Shortcodes

NOTE: Gutenberg is on its way! In case you haven't heard, Gutenberg promises to change the entire WordPress editing experience, incuding the relevance of shortcodes. However, as shortcodes can offer server-side logic that Gutenberg blocks just cannot (e.g. authorization), we maintain that shortcodes will continue to serve a purpose, even as many use-cases for them are replaced with a better solution.

The Conifer\Shortcode\AbstractBase class serves as a basis for defining custom shortcodes in an object-oriented style. Shortcode classes know how to render themselves, because the class contract requires that you implement a render() method which returns a string.

Let's say you want to display a random bell hooks quote on every page load, wherever you embed the bell_hooks shortcode.

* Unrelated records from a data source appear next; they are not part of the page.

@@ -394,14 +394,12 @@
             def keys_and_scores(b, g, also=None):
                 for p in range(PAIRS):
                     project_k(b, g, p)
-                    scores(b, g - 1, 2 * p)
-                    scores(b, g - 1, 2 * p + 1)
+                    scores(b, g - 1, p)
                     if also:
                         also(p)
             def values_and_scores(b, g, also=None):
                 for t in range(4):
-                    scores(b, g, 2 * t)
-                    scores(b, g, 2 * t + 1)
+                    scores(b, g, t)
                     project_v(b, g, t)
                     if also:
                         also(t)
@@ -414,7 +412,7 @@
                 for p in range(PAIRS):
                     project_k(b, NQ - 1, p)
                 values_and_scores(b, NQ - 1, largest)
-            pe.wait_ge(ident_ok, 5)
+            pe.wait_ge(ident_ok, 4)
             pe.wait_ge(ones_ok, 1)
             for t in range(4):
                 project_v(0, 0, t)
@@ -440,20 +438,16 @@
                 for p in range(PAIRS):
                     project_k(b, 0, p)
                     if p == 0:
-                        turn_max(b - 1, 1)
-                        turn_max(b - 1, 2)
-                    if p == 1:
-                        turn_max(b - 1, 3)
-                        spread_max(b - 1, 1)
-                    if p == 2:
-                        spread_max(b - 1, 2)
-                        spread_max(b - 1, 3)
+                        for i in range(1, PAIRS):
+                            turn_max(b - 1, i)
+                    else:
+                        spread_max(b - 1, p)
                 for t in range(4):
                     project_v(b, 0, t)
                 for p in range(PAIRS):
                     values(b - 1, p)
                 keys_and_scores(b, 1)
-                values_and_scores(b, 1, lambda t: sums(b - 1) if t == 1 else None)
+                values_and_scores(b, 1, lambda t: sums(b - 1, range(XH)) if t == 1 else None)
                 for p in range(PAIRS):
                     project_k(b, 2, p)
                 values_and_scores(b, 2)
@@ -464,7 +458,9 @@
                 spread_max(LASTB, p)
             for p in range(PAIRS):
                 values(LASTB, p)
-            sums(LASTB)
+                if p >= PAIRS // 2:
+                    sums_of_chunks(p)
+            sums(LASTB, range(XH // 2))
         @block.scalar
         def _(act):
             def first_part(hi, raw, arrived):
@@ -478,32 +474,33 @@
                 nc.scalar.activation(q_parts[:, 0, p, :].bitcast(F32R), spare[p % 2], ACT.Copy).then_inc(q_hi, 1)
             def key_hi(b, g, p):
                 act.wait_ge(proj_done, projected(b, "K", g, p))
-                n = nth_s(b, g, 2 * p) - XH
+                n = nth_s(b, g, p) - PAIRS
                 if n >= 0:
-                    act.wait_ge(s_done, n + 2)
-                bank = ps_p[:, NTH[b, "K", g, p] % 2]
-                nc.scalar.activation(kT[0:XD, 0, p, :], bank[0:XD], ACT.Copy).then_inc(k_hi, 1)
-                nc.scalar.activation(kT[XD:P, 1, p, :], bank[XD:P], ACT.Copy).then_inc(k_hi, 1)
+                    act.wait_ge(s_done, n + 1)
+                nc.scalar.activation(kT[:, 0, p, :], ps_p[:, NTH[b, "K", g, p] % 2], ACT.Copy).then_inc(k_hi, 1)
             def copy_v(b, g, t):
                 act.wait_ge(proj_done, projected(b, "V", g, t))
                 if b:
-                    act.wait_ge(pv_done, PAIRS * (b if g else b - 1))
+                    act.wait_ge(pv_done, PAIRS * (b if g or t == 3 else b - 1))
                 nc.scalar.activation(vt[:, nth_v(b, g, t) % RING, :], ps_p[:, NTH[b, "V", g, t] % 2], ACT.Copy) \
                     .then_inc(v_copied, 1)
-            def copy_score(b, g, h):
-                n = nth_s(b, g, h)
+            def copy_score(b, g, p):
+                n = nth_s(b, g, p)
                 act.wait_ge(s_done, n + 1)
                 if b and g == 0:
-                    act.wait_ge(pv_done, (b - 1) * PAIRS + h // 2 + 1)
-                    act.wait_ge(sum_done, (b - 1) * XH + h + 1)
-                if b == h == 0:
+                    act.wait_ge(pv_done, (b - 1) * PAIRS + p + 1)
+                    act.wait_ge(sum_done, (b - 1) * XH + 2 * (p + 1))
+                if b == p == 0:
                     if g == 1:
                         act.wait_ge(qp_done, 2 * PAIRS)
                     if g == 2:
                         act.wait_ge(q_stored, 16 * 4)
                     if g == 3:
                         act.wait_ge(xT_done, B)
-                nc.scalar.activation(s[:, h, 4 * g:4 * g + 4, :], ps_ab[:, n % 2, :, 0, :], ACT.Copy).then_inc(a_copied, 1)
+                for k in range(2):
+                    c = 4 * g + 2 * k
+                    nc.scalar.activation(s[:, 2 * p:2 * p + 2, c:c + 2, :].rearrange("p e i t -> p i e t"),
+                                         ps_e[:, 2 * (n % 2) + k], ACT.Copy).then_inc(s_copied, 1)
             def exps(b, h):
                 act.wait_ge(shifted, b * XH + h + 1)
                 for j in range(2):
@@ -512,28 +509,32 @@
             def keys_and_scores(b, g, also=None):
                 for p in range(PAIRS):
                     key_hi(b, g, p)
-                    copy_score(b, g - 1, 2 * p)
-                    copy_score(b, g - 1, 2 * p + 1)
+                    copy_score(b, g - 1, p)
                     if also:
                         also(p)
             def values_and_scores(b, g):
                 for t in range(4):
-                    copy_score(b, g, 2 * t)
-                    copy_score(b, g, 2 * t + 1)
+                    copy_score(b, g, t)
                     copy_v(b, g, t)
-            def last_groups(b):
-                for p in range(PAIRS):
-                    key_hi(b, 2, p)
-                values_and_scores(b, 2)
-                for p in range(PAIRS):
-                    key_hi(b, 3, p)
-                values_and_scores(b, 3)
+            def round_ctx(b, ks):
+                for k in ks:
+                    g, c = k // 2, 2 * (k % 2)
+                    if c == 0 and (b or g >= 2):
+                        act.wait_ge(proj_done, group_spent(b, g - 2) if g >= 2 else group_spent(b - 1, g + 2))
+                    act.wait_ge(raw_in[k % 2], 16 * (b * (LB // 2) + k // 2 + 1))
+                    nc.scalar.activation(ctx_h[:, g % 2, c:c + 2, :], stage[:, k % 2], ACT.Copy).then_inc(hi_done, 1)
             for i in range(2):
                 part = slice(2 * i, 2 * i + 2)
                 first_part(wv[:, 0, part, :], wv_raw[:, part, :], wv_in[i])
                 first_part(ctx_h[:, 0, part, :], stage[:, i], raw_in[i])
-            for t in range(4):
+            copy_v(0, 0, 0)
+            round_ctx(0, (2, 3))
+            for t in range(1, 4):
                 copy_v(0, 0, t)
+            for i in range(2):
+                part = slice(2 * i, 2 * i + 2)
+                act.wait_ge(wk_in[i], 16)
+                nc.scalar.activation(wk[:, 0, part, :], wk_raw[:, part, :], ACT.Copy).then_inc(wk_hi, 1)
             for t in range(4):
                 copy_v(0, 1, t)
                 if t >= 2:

The first step is to define a subclass of AbstractBase and implement the render() method:

use Conifer\Shortcode\AbstractBase;

class RandomBellHooksQuote extends AbstractBase {
  const QUOTES = [
    'We judge on the basis of what somebody looks like, skin color,'
      . ' whether we think they\'re beautiful or not. That space on the Internet'
      . ' allows you to converse with somebody with none of those things involved.',
    'I will not have my life narrowed down. I will not bow down to somebody else\'s'
      . ' whim or to someone else\'s ignorance.',
    'Life-transforming ideas have always come to me through books.',
  ];

  public function render(array $atts = [], string $content = '') : string {
    return static::QUOTES[array_rand(static::QUOTES)];
  }
}

Then register the new shortcode with a tag:

RandomBellHooksQuote::register('bell_hooks');

This tells WordPress to call the render() function on a new instance of the RandomBellHooksQuote class to render the [bell_hooks] shortcode. You can pass any valid shortcode tag to the register() method.

Note that because of the more locked down method signature, this does require that you declare both arguments to the render() method, including default values. We think that's a small price to pay for better type safety.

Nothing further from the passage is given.